Il est difficile de trouver une solution adéquate à ce problème. Un fichier, même parfaitement supprimé, continuera probablement à exister sur l’ordinateur pendant un certain temps sous une forme différente. Une recherche sur les données brutes du disque permet de voir si des copies de ces données existent ou pas, à moins qu’elles n’y soient seulement référencées ou stockées sous une forme différente, comme par exemple sous forme compressée.
En fait, seuls l’écrasement de la totalité du disque et l’installation d’un nouveau système d’exploitation permettraient d’avoir la garantie que les traces d’un fichier ont bien été supprimées. Dans une autre perspective, l’utilisation d’un système live, dont l’équipe de développement porte une attention particulière à cette question, garantit que ces traces ne seront pas laissées ailleurs que dans la mémoire vive. Nous y reviendrons plus loin.
2.6 Les métadonnées
En plus des informations contenues dans un fichier, il existe des informations accompagnant celui-ci, qui ne sont pas forcément visibles de prime abord : date de création, nom du logiciel utilisé, de l’ordinateur, etc. Ces « données sur les données » s’appellent communément des « métadonnées ».
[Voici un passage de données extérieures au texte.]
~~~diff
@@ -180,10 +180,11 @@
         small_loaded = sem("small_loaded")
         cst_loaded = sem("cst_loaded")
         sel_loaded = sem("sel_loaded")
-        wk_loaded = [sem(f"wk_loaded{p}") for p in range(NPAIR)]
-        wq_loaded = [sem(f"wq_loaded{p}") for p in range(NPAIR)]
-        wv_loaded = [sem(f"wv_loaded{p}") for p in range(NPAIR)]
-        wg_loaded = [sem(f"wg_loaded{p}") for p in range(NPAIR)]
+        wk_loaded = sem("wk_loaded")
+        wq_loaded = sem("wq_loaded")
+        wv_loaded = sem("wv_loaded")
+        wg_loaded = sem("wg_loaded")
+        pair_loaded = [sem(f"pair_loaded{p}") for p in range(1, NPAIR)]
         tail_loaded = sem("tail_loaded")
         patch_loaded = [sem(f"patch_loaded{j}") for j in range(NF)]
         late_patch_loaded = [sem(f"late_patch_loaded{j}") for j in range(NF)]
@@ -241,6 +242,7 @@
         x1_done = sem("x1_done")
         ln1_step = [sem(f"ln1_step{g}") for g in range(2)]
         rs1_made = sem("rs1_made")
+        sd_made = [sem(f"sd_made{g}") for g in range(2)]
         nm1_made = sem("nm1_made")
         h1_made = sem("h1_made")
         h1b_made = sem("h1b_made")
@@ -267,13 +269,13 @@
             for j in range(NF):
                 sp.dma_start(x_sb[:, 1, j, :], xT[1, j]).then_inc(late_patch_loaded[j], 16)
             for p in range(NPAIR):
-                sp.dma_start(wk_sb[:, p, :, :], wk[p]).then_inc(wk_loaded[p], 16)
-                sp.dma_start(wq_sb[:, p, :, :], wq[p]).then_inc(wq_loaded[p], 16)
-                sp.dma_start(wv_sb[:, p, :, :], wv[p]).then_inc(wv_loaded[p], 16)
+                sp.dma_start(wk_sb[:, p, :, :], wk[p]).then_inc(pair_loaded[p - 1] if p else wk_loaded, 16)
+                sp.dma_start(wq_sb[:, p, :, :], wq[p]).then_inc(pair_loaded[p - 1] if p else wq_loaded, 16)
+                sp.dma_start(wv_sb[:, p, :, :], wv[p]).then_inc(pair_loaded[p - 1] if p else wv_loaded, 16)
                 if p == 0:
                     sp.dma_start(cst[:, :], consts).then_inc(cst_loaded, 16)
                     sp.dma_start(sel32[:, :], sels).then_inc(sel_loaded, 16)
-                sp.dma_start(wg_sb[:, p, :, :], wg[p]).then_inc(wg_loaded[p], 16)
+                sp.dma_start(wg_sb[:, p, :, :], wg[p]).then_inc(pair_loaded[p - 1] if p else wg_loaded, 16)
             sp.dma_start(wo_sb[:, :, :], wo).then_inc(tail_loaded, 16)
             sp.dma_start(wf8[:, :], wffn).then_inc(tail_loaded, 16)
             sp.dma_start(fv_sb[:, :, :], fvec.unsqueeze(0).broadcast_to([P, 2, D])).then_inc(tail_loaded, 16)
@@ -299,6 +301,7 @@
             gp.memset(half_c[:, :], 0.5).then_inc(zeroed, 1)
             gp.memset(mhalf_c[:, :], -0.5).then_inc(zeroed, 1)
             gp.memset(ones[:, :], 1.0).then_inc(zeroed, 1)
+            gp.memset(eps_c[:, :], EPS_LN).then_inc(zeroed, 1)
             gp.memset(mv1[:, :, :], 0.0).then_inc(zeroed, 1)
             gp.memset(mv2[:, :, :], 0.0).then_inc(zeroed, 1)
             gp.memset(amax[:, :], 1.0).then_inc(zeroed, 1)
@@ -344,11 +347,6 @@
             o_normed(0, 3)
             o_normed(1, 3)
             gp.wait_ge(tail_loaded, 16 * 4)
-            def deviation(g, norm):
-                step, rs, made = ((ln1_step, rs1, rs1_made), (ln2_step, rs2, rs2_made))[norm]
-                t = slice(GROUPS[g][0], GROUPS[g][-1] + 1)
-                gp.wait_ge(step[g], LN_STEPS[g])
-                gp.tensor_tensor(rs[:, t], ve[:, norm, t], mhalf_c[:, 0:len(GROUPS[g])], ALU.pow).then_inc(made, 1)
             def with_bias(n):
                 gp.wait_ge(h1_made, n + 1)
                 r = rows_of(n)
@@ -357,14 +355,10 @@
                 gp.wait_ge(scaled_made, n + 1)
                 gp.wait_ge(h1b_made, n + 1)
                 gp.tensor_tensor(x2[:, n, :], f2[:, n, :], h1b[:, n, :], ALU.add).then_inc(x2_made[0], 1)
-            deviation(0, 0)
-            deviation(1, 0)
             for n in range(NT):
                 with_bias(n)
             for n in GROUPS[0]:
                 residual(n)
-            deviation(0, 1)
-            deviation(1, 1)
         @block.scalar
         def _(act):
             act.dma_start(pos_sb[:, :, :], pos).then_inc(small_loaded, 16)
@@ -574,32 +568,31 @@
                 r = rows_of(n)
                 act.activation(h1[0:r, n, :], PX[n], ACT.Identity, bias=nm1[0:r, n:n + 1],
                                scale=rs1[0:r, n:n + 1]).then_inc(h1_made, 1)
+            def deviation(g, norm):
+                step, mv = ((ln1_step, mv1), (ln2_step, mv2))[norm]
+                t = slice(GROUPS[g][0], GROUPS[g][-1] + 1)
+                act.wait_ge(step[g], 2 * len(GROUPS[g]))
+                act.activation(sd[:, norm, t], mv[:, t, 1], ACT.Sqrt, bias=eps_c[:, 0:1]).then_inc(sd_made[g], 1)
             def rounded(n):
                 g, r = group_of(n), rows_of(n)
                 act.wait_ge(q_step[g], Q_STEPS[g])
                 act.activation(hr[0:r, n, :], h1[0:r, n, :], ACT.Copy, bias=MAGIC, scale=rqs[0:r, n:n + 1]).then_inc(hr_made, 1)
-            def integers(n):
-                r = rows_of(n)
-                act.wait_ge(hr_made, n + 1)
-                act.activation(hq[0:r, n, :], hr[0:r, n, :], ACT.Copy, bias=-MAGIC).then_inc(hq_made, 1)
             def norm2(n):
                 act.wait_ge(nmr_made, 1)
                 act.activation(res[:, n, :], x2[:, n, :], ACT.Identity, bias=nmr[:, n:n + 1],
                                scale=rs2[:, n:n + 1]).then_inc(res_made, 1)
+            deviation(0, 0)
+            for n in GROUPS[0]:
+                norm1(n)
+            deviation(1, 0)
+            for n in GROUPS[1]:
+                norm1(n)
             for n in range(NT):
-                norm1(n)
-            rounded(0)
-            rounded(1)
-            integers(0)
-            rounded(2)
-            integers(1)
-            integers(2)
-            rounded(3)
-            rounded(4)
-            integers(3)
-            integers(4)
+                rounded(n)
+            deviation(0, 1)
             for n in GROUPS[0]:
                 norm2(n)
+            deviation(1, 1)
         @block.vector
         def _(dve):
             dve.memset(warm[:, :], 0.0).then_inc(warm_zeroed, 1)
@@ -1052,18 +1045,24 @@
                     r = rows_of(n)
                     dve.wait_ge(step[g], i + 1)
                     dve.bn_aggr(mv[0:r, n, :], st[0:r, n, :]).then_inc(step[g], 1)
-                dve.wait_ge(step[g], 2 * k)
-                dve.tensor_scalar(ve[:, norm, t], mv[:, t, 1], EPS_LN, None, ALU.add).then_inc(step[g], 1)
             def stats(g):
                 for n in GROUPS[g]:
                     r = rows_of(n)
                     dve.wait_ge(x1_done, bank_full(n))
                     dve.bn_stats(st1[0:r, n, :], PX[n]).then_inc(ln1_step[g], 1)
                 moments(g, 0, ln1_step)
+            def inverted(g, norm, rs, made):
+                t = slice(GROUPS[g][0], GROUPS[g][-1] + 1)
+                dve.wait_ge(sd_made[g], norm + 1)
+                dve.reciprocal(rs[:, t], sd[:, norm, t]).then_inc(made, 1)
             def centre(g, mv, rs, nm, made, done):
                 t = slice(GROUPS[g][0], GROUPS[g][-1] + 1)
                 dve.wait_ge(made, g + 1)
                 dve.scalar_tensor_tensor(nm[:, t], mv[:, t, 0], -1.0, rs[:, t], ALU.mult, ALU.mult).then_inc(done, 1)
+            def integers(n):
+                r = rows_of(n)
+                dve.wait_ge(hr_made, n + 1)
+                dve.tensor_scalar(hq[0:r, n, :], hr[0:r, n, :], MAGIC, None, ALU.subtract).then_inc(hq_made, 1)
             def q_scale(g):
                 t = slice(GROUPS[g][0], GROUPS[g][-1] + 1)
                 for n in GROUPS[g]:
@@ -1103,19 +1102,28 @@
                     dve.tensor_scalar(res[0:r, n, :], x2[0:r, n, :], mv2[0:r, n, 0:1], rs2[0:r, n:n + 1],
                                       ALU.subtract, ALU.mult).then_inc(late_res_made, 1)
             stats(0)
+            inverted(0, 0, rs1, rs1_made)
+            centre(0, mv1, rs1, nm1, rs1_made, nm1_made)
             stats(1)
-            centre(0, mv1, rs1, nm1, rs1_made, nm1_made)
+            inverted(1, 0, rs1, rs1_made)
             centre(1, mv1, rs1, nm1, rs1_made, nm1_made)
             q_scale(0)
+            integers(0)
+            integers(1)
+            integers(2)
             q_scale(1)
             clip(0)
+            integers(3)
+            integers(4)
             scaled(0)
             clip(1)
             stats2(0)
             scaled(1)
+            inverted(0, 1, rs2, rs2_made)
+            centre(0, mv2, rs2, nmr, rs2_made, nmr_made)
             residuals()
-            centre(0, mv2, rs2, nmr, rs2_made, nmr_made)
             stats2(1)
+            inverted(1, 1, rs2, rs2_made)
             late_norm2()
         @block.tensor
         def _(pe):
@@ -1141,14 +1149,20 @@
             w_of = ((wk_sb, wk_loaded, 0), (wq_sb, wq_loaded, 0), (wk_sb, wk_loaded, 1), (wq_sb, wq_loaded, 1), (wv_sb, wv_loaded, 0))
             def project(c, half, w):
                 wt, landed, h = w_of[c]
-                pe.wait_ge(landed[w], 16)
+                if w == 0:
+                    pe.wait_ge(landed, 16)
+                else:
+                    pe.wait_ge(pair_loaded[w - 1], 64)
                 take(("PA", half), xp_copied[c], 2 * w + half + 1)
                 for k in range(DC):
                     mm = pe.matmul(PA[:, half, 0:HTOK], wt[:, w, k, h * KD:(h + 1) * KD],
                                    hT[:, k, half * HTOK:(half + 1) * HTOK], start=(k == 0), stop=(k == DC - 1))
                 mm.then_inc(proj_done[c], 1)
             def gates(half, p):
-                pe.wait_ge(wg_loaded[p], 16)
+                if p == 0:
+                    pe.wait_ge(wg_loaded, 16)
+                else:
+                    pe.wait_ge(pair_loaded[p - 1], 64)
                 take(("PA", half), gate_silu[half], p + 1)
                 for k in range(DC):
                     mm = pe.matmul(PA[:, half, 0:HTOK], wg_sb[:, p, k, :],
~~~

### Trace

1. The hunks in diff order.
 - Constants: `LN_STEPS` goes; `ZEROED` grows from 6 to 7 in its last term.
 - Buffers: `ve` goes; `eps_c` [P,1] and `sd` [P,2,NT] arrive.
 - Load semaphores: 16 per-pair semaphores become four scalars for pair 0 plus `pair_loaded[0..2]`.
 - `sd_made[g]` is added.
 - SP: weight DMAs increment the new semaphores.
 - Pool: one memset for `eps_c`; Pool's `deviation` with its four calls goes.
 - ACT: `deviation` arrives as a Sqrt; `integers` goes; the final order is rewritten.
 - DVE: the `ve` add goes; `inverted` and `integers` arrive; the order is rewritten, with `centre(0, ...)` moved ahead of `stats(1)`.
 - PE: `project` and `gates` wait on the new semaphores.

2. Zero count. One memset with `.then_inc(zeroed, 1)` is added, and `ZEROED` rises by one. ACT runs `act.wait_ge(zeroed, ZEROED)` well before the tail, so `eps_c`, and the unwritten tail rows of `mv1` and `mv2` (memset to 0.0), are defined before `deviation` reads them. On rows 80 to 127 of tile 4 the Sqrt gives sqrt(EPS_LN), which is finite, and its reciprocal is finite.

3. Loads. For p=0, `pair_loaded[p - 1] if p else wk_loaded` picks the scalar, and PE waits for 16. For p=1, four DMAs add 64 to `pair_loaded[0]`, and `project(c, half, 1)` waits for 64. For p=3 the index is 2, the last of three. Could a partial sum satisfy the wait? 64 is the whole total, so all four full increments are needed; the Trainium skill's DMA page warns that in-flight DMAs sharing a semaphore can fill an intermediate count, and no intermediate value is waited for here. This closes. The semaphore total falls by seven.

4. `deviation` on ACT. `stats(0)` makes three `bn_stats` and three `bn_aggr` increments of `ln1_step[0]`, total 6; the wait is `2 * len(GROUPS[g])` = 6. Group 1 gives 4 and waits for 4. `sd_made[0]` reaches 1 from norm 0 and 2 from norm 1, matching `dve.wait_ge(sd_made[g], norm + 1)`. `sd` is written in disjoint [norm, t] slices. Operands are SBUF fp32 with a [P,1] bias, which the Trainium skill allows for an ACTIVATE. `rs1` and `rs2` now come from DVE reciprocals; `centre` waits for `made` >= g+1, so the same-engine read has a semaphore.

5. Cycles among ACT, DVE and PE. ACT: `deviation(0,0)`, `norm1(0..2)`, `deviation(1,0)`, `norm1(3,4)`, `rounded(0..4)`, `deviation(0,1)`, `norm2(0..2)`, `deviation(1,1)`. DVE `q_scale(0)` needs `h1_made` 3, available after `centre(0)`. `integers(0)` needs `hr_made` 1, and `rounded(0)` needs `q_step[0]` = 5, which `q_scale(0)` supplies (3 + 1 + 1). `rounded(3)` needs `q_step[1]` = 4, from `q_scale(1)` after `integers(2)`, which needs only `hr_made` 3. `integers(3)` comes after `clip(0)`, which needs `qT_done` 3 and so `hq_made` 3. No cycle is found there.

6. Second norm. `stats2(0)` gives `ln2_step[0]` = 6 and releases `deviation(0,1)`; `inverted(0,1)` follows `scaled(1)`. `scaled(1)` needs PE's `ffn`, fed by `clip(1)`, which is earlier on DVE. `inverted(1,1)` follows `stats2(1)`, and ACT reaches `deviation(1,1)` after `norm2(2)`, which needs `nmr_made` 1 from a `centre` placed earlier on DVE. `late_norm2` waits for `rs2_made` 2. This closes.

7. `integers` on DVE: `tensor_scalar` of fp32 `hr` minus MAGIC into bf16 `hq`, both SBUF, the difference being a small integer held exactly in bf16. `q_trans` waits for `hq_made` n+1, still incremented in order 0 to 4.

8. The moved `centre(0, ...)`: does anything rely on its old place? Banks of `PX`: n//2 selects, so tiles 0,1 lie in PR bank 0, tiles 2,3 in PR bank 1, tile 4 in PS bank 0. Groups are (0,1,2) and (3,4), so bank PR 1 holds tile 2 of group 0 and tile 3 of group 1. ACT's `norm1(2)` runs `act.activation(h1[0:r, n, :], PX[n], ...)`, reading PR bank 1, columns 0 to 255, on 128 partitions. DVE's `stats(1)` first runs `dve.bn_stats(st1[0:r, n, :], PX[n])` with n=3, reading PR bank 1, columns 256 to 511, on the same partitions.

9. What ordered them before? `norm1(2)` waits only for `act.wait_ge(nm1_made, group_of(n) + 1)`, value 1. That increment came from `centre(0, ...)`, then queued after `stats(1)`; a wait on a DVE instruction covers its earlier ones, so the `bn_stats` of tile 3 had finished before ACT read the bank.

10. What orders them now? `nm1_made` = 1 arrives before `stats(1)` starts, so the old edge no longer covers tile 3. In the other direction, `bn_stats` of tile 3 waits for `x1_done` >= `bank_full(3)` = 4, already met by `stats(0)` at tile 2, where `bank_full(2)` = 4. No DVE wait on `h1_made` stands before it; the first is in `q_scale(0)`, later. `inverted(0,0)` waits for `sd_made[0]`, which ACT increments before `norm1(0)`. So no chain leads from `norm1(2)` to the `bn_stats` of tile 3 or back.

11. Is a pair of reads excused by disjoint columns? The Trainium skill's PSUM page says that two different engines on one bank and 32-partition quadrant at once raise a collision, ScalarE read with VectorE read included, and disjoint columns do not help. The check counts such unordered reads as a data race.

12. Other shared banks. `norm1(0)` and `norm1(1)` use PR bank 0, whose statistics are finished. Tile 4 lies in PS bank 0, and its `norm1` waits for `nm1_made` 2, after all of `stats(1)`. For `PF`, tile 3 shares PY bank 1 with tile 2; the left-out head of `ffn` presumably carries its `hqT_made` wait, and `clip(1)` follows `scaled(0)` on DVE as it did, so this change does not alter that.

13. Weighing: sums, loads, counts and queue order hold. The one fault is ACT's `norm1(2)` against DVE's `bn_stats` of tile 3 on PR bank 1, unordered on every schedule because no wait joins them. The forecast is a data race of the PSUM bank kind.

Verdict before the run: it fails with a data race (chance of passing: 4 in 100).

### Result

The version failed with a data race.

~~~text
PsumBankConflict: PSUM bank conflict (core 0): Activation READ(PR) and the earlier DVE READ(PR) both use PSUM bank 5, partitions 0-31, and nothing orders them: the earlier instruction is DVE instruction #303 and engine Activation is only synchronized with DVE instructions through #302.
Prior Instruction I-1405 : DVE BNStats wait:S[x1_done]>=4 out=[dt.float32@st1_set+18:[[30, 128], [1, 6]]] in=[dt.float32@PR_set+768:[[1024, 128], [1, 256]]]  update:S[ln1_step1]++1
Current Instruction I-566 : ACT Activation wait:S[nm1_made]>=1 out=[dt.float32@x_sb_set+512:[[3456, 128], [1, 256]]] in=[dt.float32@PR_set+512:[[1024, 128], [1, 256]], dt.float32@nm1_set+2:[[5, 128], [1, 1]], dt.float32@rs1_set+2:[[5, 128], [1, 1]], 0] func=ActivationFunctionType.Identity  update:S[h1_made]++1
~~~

Une partie des métadonnées est enregistrée par le système de fichiers : le nom du fichier, la date et l’heure de sa création et des modifications, et souvent bien d’autres choses. Ces traces sont laissées sur l’ordinateur (ce qui peut quand même être un problème en soi), mais elles ne sont la plupart du temps pas inscrites dans le fichier.
En revanche, de nombreux formats de fichiers conservent également des métadonnées à l’intérieur du fichier. Elles seront donc diffusées avec le fichier lors de son éventuelle copie sur une clé USB, de son envoi par mail ou de sa publication en ligne. Ces informations pourront alors être connues de quiconque aura accès au fichier.
Les métadonnées enregistrées dépendent des formats et des logiciels utilisés. La plupart des formats de fichier audio permettent d’enregistrer le titre du morceau et l’interprète. Les traitements de texte ou les PDF enregistreront un nom d’autrice, la date et l’heure de création, et parfois même l’historique complet des dernières modifications57, donc, potentiellement, des informations que l’on pensait avoir supprimées.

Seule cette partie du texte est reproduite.